Changes in dog bite law hoped to reduce dog bite injuries
The Dog Control Bill will reach the final stage in the House of Lords after the summer recess and will then go to the House of Commons for further consideration. The Bill will make changes to the Dangerous Dogs Act 1991, which focuses on banning certain breeds. Under the new Bill, notices will be issued to dog owners at an early stage of problematic behaviour. The focus will shift more to responsible ownership and the idea that any dog can be aggressive if not properly controlled. It is hoped that the new Bill will result in fewer dog bite injuries.
A crown court judge was arrested earlier this month after a man claimed that he had been bitten by one of her two Alsatians. She had previously been fined £2,500 in December for failing to keep her dogs under control. They had attacked her neighbour’s son as he sunbathed in the garden. In April, a postman was bitten on the leg and Royal Mail suspended deliveries to her house. The dogs have been removed to kennels and a decision will be made as to whether to press charges.
In another incident, two men, aged 19 and 20 were sentenced to five years imprisonment last year. Their two dogs attacked three police officers. One police officer suffered bite wounds to his right leg, knee and arm. He has been left with permanent scarring. Two other officers who came to his assistance were also bitten. The judge who sentenced the two men said that, “this is a type of offence which is causing increasing, legitimate concern in the public.” The two men were banned from keeping any dog for 10 years, in addition to their prison sentences and the two dogs in question were put to sleep.
Dog bite law is currently undergoing changes. The Dog Control Bill passed the report stage in the House of Lords earlier this month. Under the new Bill, dog control notices will address problematic behaviour at an early stage, no matter what breed the dog involved is. The notices will focus on owners’ responsibility rather than particular breeds. The Bill will reach the final stage in the House of Lords after the summer recess and will then move to the House of Commons for further consideration.
Current dog bite law bans certain breeds as dangerous. These breeds include the Pit Bull Terrier, the Japanese Tosa, the Dogo Argentino and Fila Braziliero. It is illegal to breed from, sell, abandon or give away a banned dog. A dog that is suspected to be a banned breed can be seized by the police or dog warden. It is possible to have a dog that is a banned breed put on the Index of Exempted Dogs as long as certain conditions are met, including that the dog is neutered and insured against injuring other people.
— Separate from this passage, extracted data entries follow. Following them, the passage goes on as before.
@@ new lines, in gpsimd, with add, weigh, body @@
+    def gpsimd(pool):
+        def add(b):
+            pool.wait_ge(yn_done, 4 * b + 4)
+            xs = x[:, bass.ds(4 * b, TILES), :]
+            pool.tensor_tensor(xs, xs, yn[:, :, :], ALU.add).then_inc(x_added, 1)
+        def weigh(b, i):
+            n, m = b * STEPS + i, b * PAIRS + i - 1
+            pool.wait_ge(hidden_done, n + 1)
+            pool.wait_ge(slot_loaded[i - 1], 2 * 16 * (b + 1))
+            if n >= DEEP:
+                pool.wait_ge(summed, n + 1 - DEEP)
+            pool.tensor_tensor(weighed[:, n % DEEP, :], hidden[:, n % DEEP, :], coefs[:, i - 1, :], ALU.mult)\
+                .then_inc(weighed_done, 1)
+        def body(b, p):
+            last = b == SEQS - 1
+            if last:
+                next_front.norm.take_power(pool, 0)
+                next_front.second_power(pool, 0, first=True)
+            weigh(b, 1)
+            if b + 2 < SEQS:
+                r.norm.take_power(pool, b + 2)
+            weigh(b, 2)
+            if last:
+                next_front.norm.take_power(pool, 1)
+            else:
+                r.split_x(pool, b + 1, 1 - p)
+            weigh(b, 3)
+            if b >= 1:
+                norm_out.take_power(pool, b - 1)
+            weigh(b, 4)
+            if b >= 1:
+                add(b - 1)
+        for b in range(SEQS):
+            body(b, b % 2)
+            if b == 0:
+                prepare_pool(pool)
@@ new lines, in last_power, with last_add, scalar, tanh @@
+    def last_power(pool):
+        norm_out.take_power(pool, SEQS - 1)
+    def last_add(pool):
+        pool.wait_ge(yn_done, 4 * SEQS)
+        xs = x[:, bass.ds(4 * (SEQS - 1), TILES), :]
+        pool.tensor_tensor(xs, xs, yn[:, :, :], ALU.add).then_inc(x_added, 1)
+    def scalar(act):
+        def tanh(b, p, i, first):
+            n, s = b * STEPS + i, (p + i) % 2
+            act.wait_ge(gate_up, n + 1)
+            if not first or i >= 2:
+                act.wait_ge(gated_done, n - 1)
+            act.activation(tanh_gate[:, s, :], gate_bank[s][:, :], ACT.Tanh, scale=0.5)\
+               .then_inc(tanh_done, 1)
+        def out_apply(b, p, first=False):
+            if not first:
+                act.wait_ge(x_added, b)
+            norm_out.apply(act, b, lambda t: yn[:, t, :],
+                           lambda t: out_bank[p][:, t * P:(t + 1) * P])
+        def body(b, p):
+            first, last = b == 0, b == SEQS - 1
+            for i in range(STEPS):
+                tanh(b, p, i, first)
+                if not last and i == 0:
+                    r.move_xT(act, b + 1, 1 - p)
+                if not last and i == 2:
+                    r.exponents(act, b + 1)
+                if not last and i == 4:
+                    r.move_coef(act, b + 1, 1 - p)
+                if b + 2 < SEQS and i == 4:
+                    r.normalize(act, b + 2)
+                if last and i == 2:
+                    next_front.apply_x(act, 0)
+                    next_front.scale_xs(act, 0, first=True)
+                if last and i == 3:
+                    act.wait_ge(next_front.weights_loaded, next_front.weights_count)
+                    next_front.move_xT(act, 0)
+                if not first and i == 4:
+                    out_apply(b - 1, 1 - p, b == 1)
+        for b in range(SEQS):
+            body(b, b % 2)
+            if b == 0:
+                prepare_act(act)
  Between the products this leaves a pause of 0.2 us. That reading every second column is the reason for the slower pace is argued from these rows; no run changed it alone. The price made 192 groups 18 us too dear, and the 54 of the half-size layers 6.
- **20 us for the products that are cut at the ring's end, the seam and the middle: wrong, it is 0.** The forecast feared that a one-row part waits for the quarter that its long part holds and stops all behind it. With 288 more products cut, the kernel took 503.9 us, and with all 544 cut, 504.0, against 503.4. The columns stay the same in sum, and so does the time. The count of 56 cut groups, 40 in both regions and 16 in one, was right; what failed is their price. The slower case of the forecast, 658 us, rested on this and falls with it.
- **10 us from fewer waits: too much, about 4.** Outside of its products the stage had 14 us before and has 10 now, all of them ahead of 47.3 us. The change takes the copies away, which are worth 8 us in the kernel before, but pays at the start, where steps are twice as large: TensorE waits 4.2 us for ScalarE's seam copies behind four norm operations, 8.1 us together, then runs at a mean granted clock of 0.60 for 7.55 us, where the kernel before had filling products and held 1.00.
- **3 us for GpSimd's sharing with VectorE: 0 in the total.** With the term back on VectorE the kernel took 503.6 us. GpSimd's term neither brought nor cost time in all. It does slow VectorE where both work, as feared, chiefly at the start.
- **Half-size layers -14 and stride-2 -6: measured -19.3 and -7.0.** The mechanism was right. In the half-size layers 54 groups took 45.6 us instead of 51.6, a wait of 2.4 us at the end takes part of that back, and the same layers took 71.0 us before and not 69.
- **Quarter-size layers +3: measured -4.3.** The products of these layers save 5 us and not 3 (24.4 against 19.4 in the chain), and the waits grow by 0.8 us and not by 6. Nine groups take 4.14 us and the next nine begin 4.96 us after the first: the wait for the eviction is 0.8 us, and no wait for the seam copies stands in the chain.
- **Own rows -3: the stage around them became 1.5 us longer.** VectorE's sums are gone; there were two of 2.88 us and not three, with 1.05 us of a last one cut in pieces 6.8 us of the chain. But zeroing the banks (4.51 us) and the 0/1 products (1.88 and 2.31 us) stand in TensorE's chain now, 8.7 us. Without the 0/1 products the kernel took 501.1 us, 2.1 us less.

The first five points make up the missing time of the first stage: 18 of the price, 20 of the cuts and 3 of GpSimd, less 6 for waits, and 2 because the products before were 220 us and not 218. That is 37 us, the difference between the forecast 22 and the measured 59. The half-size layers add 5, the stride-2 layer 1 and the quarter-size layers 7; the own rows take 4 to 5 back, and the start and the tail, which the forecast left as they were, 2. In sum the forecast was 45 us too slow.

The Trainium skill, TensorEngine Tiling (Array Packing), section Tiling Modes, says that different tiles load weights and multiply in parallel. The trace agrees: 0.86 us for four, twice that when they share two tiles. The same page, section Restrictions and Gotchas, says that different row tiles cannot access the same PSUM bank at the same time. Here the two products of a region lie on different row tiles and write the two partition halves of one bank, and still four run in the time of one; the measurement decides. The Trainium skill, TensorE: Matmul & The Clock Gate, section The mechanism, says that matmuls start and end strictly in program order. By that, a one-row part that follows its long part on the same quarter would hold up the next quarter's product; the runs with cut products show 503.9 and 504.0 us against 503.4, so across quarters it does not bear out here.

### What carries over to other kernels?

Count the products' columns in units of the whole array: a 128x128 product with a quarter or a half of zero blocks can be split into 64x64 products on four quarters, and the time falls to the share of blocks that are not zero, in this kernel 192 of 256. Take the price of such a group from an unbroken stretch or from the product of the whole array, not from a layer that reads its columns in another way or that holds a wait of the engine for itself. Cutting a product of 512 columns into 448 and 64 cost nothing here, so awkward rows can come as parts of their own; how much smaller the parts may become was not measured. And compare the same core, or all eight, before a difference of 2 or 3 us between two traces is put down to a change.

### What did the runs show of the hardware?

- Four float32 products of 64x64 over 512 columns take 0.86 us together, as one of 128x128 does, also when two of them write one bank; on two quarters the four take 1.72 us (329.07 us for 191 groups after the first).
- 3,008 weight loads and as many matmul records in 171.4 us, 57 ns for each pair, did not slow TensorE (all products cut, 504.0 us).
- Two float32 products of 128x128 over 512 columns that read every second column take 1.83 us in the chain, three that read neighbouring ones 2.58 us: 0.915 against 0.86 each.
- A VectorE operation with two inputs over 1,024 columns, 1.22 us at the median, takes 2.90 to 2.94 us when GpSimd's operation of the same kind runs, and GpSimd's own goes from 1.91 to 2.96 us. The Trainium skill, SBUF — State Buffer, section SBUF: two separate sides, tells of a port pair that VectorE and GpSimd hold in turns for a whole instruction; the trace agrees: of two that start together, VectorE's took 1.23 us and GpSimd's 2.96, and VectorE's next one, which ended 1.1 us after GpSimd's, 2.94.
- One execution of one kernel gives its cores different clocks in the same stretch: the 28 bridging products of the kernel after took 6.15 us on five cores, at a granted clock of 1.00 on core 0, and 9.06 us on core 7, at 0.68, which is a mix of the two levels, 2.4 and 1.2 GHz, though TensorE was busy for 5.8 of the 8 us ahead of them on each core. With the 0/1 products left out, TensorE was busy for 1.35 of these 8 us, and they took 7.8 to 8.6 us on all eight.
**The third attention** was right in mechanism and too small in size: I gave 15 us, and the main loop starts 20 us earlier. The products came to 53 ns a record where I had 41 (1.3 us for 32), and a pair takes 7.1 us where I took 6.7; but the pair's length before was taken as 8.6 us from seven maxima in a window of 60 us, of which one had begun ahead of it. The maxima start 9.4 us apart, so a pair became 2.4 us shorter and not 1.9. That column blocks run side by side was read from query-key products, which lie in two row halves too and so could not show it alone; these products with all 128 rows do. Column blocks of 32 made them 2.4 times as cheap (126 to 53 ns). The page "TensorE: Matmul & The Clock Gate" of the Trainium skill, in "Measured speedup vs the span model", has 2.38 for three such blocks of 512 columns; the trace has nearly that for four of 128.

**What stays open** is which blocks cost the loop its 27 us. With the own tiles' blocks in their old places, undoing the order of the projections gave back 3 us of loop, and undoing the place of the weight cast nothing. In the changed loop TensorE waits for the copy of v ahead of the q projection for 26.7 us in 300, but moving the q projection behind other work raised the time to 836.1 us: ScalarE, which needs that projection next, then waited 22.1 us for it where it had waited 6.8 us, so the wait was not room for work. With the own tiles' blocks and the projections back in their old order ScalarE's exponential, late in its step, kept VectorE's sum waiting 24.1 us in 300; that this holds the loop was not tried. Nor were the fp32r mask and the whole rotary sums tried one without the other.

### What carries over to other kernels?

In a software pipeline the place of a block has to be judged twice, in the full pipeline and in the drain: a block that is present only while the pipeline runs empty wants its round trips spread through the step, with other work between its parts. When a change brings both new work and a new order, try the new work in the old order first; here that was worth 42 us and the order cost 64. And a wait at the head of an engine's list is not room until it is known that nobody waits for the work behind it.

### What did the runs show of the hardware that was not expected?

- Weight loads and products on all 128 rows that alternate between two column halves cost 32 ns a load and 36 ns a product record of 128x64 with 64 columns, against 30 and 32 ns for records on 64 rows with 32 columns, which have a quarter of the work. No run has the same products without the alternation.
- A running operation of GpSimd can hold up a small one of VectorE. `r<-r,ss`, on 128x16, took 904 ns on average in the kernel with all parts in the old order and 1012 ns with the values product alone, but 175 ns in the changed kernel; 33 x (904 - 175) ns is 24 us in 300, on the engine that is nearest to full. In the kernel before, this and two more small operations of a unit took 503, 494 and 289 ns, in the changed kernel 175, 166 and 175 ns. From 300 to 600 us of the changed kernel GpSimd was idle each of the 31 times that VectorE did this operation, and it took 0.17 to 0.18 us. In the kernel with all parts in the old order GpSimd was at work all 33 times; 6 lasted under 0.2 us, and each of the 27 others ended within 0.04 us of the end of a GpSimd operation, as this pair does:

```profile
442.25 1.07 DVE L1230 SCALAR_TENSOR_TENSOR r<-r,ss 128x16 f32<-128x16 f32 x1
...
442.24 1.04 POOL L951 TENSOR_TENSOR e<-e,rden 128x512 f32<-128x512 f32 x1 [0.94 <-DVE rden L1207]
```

A spokesperson from the Kennel Club has said of the new Bill, “Bull breeds and Pit Bull Terriers in general are the very victims of their own loyal nature. These dogs are used for fighting because of their extreme loyalty and willingness to do anything for their owner… This loyalty also means that in other countries pit bulls and other bull breeds are used as search and rescue dogs, assistance dogs and guide dogs – yet in this country they can be destroyed just for being of a ‘type’.”
Lord Redesdale, who introduced the Bill said, “Banning the Pit Bull Terrier in 1991 was a huge mistake… Doing away with breed specific legislation would remove the ‘cachet’ that these dogs currently have and focus on the real problem at the other end of the lead.” Any dog, no matter what breed, can be well behaved and safe to be around or can be dangerous and at risk of biting. A major factor in dog behaviour is owner behaviour and whether the dog is properly trained and controlled. Being violent towards a dog is likely to encourage the dog to be aggressive, as well as encouraging the dog to be violent towards others.
Some dogs, particularly Staffordshire Bull Terriers, are often used as weapons, particularly in gang conflicts. Because of the width of their jaws, Staffordshire Bull Terriers can exert a huge amount of pressure in their bite. Certain breeds, such as the Mastiff, can exert nearly as much pressure in their bite as a lion. When trained to attack on command, a dog like this can prove a dangerous weapon. Around 225,000 people attend a minor injury or A&E department every year as a result of dog bites. Most of these attacks are from dogs that they know. Admissions to hospital as a result of dog bites stood at 5,800 in 2009/10 and in 2008, there were four fatalities.
There are different types of dog aggression. Dominance aggression is a struggle for dominance. Careful and firm handling from an early age can combat this. Territorial aggression can occur when a dog sees a certain area as his territory. This can cause particular problems for postmen, who may be seen as strangers entering this territory. Fear based aggression can either be as a result of temperament or mistreatment and occurs when a dog is frightened. Predatorial aggression occurs when a dog perceives something as its prey, which could include a running child.
It is hoped that the new Dog Control Bill will address some of the issues of dog handling that lead to dog bites and that incidents will be reduced.